Chega?

Miguel Oliveira Panão (Professor Universitário), Blog & Autor

“Quanto é suficiente?” (Bill McKibbem, naturalista)

Vivemos num mundo que preza e despreza o crescimento a muitos níveis. Enquanto preza pelo crescimento económico, sobretudo das nações mais desenvolvidas, despreza o crescimento populacional, sobretudo nas zonas menos desenvolvidas. Enquanto se preza pelo aumento da riqueza e dos lucros das grandes empresas, despreza-se as necessidades das populações em zonas onde há maior dificuldade, e depois, atribui-se ao crescimento populacional uma das razões da crise ecológica. Estranho.

Foto de Muhammadtaha Ibrahim em Unsplash

 

Há uma diferença grande entre crescer e progredir. Uma criança cresce até certa idade, mas depois progride. Se prezamos ainda muito o crescimento, quando passaremos à fase de progredir? Enquanto o crescimento é sinal de uma maturidade por atingir, o progresso com aquilo que somos, procurando melhorar sempre, é um sinal de uma maturidade sustentada. Quando progredimos, o crescimento não é o que orienta as nossas acções, mas antes o equilíbrio. O problema é que alguns podem ver no equilíbrio algo de estático e que não desenvolve. Algo que parou no tempo. Não seria mau parar no tempo para pensar melhor nos caminhos que trilhamos, mas não é bem assim.

 

Equilíbrio

Numa reacção química existe sempre um equilíbrio entre os reagentes e os produtos da reacção. E quando esse equilíbrio é perturbado, o sistema reage no sentido de encontrar, de novo, o equilíbrio. O que aprendi em química é que uma reacção química equilibrada não é estática, mas dinâmica. Algo relacionado com a grande conferência das alterações climáticas.

No COP25 em Madrid discutem-se, essencialmente, as cotas de cada país no Mercado de Carbono, a busca de acções políticas concretas para limitar as emissões de gases com efeito de estufa, e todo o empenho dos activistas de apelo à consciência política da situação em que vivemos é muito importante. Mas não podemos esquecer que a Conferência das Partes (Conference Of Parties – COP) deveria ser, antes de tudo, um Compromisso dos Praticantes (Compromise Of Practitioners – COP, também) porque se não praticamos o que desejamos ver realizado no mundo, de que serve tanto alarido?

O desequilíbrio ambiental começa em casa, na vida, na falta de equilíbrio quotidiano em cada pessoa. Em mim, em ti, em cada um de nós está a possibilidade de transformar o mundo. E se não acreditas que o pouco que fazes tem valor, está na altura que tomar consciência disso. Está na altura não só de dizer – “chega!” – aos políticos, mas viver concretamente o que isso significa.
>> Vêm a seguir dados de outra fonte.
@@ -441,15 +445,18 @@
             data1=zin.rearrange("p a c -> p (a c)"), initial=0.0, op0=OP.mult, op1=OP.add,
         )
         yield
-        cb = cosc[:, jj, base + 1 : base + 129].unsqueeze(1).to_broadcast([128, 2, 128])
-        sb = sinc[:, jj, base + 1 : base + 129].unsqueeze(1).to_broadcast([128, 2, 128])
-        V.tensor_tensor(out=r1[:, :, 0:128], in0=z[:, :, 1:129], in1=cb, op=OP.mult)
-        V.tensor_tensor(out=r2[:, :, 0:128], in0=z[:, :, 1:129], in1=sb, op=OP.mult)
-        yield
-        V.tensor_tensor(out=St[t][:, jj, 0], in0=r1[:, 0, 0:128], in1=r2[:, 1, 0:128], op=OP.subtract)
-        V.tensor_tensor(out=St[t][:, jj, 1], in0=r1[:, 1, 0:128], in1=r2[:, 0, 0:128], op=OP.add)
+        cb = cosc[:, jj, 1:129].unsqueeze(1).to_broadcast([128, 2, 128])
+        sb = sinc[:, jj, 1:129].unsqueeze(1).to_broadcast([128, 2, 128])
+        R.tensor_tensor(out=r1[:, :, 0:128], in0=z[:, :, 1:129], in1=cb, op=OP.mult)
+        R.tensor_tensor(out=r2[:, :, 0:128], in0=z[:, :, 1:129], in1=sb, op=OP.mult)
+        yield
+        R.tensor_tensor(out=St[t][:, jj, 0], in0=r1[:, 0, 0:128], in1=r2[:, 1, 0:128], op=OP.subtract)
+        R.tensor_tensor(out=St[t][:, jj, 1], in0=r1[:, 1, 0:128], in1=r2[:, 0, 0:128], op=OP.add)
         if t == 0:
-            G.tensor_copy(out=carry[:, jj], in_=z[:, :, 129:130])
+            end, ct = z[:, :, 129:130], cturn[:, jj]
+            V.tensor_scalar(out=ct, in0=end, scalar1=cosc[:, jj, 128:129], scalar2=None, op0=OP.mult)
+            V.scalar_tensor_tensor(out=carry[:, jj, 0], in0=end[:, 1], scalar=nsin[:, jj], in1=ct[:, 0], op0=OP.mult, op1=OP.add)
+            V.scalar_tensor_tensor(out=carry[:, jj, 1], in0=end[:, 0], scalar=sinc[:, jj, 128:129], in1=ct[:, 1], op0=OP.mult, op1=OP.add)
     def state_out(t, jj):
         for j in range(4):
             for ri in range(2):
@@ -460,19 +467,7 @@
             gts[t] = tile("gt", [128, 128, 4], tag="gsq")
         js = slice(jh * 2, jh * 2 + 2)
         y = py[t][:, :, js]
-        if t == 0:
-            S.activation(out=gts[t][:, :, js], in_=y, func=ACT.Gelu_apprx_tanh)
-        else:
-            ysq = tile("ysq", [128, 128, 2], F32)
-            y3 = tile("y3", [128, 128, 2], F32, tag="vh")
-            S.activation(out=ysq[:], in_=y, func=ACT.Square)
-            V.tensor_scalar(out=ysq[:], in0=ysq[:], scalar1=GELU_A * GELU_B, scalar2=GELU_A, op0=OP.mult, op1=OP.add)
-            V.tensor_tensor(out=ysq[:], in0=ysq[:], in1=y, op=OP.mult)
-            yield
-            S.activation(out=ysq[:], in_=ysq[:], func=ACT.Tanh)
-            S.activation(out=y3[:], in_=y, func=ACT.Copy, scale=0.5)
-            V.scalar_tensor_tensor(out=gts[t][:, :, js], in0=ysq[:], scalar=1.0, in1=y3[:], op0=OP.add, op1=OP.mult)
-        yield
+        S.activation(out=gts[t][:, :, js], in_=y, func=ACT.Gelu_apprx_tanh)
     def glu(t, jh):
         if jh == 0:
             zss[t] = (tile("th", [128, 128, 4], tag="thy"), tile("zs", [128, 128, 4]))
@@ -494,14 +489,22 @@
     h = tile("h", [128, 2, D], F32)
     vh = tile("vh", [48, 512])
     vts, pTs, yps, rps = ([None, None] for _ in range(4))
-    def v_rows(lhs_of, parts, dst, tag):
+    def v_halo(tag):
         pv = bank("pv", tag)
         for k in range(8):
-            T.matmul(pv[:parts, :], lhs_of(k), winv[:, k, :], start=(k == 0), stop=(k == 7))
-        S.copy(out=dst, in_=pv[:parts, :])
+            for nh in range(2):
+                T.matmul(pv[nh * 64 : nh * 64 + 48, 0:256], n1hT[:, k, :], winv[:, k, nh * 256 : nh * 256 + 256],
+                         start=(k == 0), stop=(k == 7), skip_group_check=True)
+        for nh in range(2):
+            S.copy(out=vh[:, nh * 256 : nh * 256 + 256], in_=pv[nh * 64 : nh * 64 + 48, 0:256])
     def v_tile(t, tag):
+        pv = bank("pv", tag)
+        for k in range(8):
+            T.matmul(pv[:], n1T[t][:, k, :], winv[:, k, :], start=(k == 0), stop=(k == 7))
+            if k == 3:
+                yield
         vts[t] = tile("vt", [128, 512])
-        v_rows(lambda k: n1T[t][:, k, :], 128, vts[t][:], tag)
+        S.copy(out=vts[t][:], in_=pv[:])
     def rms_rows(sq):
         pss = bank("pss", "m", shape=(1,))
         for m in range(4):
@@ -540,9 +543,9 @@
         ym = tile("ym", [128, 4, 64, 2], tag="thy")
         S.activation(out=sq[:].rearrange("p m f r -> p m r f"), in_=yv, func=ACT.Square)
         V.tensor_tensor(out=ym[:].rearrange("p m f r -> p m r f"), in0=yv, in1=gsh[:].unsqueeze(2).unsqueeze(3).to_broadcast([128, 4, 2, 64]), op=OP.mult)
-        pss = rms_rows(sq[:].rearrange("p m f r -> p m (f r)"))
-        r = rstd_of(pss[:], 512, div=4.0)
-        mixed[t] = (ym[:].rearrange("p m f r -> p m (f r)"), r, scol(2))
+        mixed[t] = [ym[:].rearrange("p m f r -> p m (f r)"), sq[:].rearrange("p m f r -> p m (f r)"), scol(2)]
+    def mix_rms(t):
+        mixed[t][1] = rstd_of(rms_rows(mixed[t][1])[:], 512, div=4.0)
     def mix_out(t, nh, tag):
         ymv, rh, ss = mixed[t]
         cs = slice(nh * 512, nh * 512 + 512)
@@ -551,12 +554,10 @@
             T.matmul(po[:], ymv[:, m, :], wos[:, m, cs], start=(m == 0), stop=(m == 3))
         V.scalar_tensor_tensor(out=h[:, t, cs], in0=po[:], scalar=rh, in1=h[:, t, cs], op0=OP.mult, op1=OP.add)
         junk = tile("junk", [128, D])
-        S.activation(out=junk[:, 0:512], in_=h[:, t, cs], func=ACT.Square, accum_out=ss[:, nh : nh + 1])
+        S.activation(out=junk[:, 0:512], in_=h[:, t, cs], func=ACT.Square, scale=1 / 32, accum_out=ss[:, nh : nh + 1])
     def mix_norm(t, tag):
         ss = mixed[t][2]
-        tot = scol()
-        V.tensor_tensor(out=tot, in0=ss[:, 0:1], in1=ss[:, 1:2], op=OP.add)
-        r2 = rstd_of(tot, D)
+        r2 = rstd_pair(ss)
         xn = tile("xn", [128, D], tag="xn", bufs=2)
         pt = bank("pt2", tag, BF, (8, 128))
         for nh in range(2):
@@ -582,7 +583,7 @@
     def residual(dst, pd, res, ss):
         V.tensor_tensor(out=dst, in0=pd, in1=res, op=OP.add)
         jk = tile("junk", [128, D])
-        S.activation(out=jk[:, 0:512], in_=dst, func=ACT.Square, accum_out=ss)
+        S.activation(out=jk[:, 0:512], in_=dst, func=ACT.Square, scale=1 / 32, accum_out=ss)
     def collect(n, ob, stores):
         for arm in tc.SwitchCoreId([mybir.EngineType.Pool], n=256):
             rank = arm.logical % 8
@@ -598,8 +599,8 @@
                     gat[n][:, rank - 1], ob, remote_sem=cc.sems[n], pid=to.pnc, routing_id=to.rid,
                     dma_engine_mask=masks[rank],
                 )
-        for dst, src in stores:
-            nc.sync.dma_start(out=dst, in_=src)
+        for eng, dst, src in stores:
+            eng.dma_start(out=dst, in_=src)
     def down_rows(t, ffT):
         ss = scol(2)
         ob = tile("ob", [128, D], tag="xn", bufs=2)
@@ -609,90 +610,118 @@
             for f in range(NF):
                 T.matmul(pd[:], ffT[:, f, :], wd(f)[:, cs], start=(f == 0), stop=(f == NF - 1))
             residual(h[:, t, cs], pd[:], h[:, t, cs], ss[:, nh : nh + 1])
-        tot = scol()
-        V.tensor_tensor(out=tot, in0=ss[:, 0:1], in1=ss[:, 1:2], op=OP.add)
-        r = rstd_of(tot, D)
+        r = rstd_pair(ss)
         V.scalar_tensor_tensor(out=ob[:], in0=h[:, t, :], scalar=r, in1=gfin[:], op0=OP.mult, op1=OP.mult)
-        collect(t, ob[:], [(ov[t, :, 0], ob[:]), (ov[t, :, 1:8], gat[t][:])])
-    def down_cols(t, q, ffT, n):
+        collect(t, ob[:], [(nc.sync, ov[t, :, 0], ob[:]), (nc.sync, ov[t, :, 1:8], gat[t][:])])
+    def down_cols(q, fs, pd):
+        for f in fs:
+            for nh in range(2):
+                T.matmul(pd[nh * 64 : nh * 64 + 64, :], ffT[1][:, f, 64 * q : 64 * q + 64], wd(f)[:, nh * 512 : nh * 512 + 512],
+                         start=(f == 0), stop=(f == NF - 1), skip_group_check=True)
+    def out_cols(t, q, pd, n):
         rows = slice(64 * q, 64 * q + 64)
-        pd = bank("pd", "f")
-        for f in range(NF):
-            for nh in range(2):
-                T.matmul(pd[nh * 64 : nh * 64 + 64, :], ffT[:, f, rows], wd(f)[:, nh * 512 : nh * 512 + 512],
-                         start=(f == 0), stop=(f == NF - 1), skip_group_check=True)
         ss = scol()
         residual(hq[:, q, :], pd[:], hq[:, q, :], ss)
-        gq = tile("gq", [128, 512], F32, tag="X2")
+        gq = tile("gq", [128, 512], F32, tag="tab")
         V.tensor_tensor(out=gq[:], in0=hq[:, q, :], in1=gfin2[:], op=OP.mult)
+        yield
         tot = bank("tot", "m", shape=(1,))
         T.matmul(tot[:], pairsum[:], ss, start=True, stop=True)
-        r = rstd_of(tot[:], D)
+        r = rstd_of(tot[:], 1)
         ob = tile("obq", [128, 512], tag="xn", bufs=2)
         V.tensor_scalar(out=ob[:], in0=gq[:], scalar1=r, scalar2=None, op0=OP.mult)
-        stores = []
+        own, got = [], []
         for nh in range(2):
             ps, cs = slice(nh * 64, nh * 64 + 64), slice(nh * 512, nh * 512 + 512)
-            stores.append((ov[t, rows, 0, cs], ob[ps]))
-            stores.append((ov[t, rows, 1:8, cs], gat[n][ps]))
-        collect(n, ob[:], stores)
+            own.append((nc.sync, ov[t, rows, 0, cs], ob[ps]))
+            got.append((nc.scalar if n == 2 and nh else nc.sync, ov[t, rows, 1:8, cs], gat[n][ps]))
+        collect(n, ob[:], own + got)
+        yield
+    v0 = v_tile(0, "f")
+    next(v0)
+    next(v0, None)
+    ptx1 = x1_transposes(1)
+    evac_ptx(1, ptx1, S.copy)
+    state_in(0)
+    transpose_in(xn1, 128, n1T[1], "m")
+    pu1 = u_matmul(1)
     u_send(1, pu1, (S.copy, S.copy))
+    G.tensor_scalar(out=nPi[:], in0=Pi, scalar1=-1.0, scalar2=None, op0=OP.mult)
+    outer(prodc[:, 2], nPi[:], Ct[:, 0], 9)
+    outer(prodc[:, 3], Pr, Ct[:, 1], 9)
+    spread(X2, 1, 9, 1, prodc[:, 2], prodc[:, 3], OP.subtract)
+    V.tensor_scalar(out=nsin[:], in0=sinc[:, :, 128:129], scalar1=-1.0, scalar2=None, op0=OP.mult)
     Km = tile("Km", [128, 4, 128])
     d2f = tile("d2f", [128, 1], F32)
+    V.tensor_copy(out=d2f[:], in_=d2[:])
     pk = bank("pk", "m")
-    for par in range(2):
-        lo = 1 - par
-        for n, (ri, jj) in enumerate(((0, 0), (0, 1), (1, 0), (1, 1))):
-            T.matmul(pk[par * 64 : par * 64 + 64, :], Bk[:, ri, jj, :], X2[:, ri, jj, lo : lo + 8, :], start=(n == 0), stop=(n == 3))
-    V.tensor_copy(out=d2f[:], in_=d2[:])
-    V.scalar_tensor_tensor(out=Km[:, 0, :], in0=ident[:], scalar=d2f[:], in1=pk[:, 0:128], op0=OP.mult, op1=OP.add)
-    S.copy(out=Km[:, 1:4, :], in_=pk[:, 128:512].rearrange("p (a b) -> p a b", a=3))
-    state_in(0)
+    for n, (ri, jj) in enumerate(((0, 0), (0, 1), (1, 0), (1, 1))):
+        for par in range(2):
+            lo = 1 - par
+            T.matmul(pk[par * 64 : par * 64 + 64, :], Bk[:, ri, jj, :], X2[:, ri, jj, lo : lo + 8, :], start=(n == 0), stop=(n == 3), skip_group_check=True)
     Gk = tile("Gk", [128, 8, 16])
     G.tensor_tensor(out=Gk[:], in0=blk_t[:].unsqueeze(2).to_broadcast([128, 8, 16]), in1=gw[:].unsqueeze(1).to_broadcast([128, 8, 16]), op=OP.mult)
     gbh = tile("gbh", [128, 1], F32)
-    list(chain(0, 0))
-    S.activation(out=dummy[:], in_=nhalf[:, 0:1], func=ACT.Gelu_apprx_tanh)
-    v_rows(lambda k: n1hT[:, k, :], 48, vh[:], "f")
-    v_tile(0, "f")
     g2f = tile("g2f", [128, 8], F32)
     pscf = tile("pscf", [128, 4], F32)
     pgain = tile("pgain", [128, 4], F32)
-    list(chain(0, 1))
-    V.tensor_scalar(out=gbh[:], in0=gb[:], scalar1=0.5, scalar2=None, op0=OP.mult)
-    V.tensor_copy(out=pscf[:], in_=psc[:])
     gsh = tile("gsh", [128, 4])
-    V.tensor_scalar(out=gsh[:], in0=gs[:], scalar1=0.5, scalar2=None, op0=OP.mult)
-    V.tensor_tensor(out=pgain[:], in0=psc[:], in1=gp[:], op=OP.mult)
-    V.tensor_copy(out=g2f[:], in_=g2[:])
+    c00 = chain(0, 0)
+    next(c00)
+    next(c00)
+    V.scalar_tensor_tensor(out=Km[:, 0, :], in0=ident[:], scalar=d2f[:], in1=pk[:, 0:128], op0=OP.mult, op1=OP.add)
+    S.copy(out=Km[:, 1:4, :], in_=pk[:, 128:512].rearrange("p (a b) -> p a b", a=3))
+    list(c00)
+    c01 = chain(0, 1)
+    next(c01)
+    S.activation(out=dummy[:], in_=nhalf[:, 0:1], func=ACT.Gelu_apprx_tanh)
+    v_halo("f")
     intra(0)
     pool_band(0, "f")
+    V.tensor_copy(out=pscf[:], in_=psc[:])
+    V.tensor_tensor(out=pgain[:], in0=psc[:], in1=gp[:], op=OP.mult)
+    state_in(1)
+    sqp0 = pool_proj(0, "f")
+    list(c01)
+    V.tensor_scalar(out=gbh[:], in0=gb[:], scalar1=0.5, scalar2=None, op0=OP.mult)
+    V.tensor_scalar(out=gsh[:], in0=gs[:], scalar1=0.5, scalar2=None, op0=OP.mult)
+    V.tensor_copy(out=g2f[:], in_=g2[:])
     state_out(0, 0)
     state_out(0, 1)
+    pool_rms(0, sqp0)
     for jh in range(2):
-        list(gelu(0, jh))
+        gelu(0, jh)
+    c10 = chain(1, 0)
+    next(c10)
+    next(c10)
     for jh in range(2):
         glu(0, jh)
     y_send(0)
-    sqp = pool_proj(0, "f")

Isto é, procurar o equilíbrio com o suficiente, o quanto basta, o que chega para viver e progredir. Pois, enquanto vivermos na imaturidade do crescimento, o último modelo de telemóvel não será suficiente e estaremos sempre sedentos do modelo que vem a seguir.

O elogio do suficiente, progredindo, é a marca de excelência de um mundo novo mais equilibrado.

 

Progredir

“Menos é mais.” (Robert Browning, poeta inglês)

De cada vez que assistia a uma apresentação do novo iPhone, ficava sempre a pensar em mudar para a nova versão. Só a voz sábia da minha esposa com uma simples questão conseguia devolver-me a consciência plena das implicações desse desejo – ”Precisas?”

Desde que experimentei a nova abordagem aos telemóveis com o iPhone apercebi-me da possibilidade de nos afeiçoarmos à tecnologia. Esta deixou de ser uma questão funcional, como era inicialmente, passando a fazer parte dos nossos afectos. Parece que estou exagerar, mas, infelizmente, a partir do momento em que se pondera incluir a nomofobia, ou a fobia de ficar sem o telemóvel (no-mobile phone phobia – nomophobia) como uma doença do foro mental, talvez não seja exagerado pensar nos afectos com a tecnologia.

A adesão inter-geracional massiva às novas tecnologias expressa como pensamos tornamo-nos mais com essas, ou seja, crescemos em certo sentido, mas isso reflecte, na minha opinião, o afecto ao crescimento. E quando nos afeiçoamos ao crescimento, devíamo-nos questionar sobre a sua necessidade.

A sustentabilidade ambiental, social, relacional está no desenvolvimento a partir daquilo que temos, não precisando de ter mais, mas de ter menos e, com isso, fazer melhor. Talvez seja necessário desenvolver mais o afecto pelo equilíbrio do que pelo crescimento, e a busca pelo suficiente, por ser mais com menos. Quando estamos cientes daquilo que chega, o nosso olhar abre-se ao modo dinâmico de continuarmos a progredir. Apesar de jovem, o exemplo de Greta Thunberg parte da base, não do topo e mostra como cada um, independentemente da idade que tem ou condição social, pode ser uma força transformativa do nosso mundo. Basta ter a consciência plena daquilo que chega.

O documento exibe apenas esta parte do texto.